DXIX. Inspiegabile assenza di Giuda Iscariota e sosta a Betania, da Lazzaro che non è lebbroso.

   28 ottobre 1946.

   519.1Gesù licenzia i discepoli Levi, Giuseppe, Mattia e Giovanni, trovati non so dove e ai quali affida il neo-discepolo Sidonia detto Bartolmai. Questo avviene alle prime case di Betania. E i discepoli pastori se ne vanno con il nuovo venuto e con altri sette uomini che avevano con loro. Gesù li guarda andare e poi si volta a guardare i suoi apostoli e dice: «Ed ora attendiamo qui Giuda di Simone…».
   «Ah! Ti sei accorto che se ne è andato?», dicono stupiti gli altri. «Credevamo che non te ne fossi avveduto. Era tanta la gente. E Tu hai sempre parlato, col giovane prima e coi pastori poi…».
   «Ho visto dal primo momento che egli si era allontanato. Non mi sfugge nulla. Per questo sono entrato nelle case amiche dicendo di mandare a Betania Giuda, se cercasse di Me…».
   «Dio voglia che no», brontola fra i denti l’altro Giuda.
   Gesù lo guarda, ma mostra di non rilevare la frase e continua, parlando a tutti perché li vede tutti del parere del Taddeo (i visi parlano meglio delle parole, delle volte): «Sarà buono questo riposo in attesa del suo ritorno. Darà a tutti conforto. Poi andremo verso Tecua. Il tempo è freddo, ma volge al sereno. Evangelizzerò quella città e poi risaliremo passando per Gerico e andremo sull’altra sponda. Mi hanno detto i pastori che molti malati mi cercano e ho mandato a dir loro che non affrontino il viaggio, ma che mi attendano in questi luoghi».
   «Andiamo pure», sospira Pietro.
   «Non sei contento di andare da Lazzaro?», interroga Tommaso.
   «Sono contento».
   «Lo dici in un certo modo».
   «Non lo dico per Lazzaro. Lo dico per Giuda…».
   «Sei un peccatore, Pietro», ammonisce Gesù.
   «Lo sono. Ma… lui, Giuda di Keriot, che se ne va, che è impertinente, che è un tormento, non lo è?», scatta inquieto Pietro che non ne può più.
   «Lo è. Ma se lui lo è, tu non lo devi essere. Nessuno di noi lo deve essere.
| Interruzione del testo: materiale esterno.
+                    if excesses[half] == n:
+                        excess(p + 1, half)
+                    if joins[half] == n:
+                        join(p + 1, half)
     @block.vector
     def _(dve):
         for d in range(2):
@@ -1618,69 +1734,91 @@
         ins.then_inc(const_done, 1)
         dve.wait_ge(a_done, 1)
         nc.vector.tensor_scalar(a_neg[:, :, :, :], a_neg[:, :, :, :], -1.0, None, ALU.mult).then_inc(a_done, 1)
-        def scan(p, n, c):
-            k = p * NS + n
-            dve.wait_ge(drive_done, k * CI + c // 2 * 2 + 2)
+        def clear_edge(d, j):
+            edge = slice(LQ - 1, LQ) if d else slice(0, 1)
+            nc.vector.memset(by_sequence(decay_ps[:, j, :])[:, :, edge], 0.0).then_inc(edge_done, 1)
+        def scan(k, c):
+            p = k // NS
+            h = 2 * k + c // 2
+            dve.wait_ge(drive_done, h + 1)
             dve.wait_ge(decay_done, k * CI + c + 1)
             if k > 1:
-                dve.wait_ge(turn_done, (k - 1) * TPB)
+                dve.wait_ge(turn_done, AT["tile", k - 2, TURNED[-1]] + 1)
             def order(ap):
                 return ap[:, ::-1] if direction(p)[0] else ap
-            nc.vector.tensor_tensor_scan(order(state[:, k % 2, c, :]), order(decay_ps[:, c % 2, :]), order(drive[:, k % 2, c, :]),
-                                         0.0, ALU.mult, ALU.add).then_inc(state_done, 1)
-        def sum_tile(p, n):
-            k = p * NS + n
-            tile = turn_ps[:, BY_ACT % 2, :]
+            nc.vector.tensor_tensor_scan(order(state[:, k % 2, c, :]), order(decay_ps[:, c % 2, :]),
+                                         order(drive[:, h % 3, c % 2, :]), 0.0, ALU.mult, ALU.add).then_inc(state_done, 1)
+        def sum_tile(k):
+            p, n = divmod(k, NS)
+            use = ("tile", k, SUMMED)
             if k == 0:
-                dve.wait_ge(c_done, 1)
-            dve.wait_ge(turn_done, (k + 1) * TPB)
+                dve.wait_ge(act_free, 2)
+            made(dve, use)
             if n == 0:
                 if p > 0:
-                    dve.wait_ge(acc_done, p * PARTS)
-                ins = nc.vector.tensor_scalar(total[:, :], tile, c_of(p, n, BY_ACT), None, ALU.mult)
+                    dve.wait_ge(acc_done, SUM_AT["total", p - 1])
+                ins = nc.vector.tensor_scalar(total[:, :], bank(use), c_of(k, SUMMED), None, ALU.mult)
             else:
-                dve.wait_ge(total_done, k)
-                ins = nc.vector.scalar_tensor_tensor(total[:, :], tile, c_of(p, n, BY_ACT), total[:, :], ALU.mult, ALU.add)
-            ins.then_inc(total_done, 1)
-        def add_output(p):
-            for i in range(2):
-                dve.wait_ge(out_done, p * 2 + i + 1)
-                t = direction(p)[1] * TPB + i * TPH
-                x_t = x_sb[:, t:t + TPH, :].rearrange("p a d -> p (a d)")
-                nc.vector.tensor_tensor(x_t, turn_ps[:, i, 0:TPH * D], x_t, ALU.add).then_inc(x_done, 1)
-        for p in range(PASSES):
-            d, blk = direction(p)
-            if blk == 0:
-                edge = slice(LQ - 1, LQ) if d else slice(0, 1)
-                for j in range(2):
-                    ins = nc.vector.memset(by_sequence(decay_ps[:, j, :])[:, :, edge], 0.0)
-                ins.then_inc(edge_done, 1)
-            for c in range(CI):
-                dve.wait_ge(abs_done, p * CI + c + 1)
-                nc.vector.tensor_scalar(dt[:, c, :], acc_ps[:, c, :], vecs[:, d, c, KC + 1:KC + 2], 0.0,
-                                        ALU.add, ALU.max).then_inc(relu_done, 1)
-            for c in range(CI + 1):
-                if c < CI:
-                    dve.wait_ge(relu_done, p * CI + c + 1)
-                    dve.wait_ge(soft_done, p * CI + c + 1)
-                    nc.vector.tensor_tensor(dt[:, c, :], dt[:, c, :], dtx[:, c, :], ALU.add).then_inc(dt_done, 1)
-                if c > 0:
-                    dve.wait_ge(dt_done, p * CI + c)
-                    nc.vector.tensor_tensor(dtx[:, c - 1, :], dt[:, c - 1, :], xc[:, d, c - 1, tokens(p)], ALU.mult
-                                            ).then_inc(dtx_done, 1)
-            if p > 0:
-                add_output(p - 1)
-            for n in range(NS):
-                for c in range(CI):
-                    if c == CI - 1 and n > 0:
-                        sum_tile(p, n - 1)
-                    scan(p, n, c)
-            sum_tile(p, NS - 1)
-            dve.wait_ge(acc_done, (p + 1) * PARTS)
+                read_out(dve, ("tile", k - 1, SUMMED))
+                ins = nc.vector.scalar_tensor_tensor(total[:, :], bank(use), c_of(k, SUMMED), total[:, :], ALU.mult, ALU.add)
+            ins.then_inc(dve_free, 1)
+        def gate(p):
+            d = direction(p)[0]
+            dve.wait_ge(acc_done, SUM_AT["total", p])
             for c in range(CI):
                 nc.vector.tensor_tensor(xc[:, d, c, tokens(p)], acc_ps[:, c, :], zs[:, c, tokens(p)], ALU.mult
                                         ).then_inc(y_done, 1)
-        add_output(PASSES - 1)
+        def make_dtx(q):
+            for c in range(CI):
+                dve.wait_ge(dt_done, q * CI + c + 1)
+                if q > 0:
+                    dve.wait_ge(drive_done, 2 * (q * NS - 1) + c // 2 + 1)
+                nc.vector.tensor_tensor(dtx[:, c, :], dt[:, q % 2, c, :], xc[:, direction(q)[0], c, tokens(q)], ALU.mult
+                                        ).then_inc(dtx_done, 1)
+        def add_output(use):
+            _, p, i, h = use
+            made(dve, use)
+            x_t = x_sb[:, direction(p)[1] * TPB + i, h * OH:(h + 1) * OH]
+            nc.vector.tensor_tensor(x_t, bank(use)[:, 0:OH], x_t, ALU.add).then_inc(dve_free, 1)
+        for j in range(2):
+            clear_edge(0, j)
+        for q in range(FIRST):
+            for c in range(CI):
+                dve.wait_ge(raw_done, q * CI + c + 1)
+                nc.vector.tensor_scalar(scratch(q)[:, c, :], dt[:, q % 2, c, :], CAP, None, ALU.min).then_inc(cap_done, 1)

   519.2Ricordatevi che Dio ci chiederà conto — dico: ci chiederà, perché a Me prima che a voi Dio Padre ha affidato quell’uomo — di quanto avremo fatto per redimerlo».
   «E Tu speri di riuscirvi, fratello? Non lo posso credere. Tu, questo lo credo, Tu sai il passato, il presente e il futuro. E perciò non puoi ingannarti su quell’uomo. E… Ma è meglio che non dica il resto».
   «Infatti saper tacere è una grande virtù. Però sappi che il prevedere più o meno esattamente il futuro di un cuore non esonera nessuno dal perseverare sino alla fine per strappare alla rovina un cuore. Non cadere tu pure nel fatalismo dei farisei, che sostengono che ciò che è destinato si deve compiere e nulla impedisce il compiersi di ciò che è destinato, con la qual ragione avallano anche le loro colpe e avalleranno anche l’ultimo atto del loro odio per Me. Molte volte Dio attende il sacrificio di un cuore, che supera le sue nausee e i suoi sdegni, le sue antipatie, anche giustificati, per strappare uno spirito dal pantano in cui sprofonda. Sì, Io ve lo dico. Molte volte Dio, l’Onnipotente, il Tutto, attende che una creatura, un nulla, faccia o non faccia un sacrificio, una preghiera, per segnare o non segnare la condanna di uno spirito. Non è mai tardi, mai troppo tardi per tentare e sperare di salvare un’anima. E ve ne darò delle prove. Anche sulle soglie della morte, quando tanto il peccatore come il giusto che per lui si affanna sono prossimi a lasciare la Terra per andare al primo giudizio di Dio, si può sempre salvare ed essere salvati. Fra la coppa e le labbra, dice il proverbio, c’è sempre luogo alla morte. Io invece dico: fra l’estrema agonia ed il morire c’è sempre tempo a ottenere un perdono, per se stessi o per coloro che vogliamo perdonati».
   Nessuno ribatte parola.

   519.3Gesù, ormai giunto al pesante cancello, dà la voce ad un servo per farsi aprire. Ed entra. E chiede di Lazzaro.
   «Oh! Signore! Lo vedi? Torno dall’aver colto foglie di lauri e canfore e bacche di cipresso e altre foglie e frutti odorosi per farle bollire con vino e resine, e farne bagni al padrone. La sua carne cade a pezzi e non si resiste al fetore. Sei venuto, ma non so se ti faranno passare…». Per tema che anche l’aria senta, il servo spegne la voce in un sussurro: «Ora che non si può più nascondere che ha le piaghe, le padrone respingono tutti… per paura… Tu sai… Lazzaro è amato veramente da pochi… E molti, per molti motivi godrebbero di… Oh! non mi far pensare a questo che è la paura di tutta la casa».
   «Esse fanno bene. Ma non temete. Non accadrà questa sven­tura».
   «Ma… guarire potrà? Un tuo miracolo…».
   «Non guarirà. Ma questo servirà a glorificare il Signore».
   Il servo è deluso… Gesù che guarisce tutti e che qui non fa nulla!… Ma non ha che un sospiro per unica manifestazione del suo pensiero. Poi dice: «Vado dalle padrone ad annunciarti».
   Gesù viene circondato dagli apostoli interessati alle condizioni di Lazzaro, costernati quando Gesù le dice.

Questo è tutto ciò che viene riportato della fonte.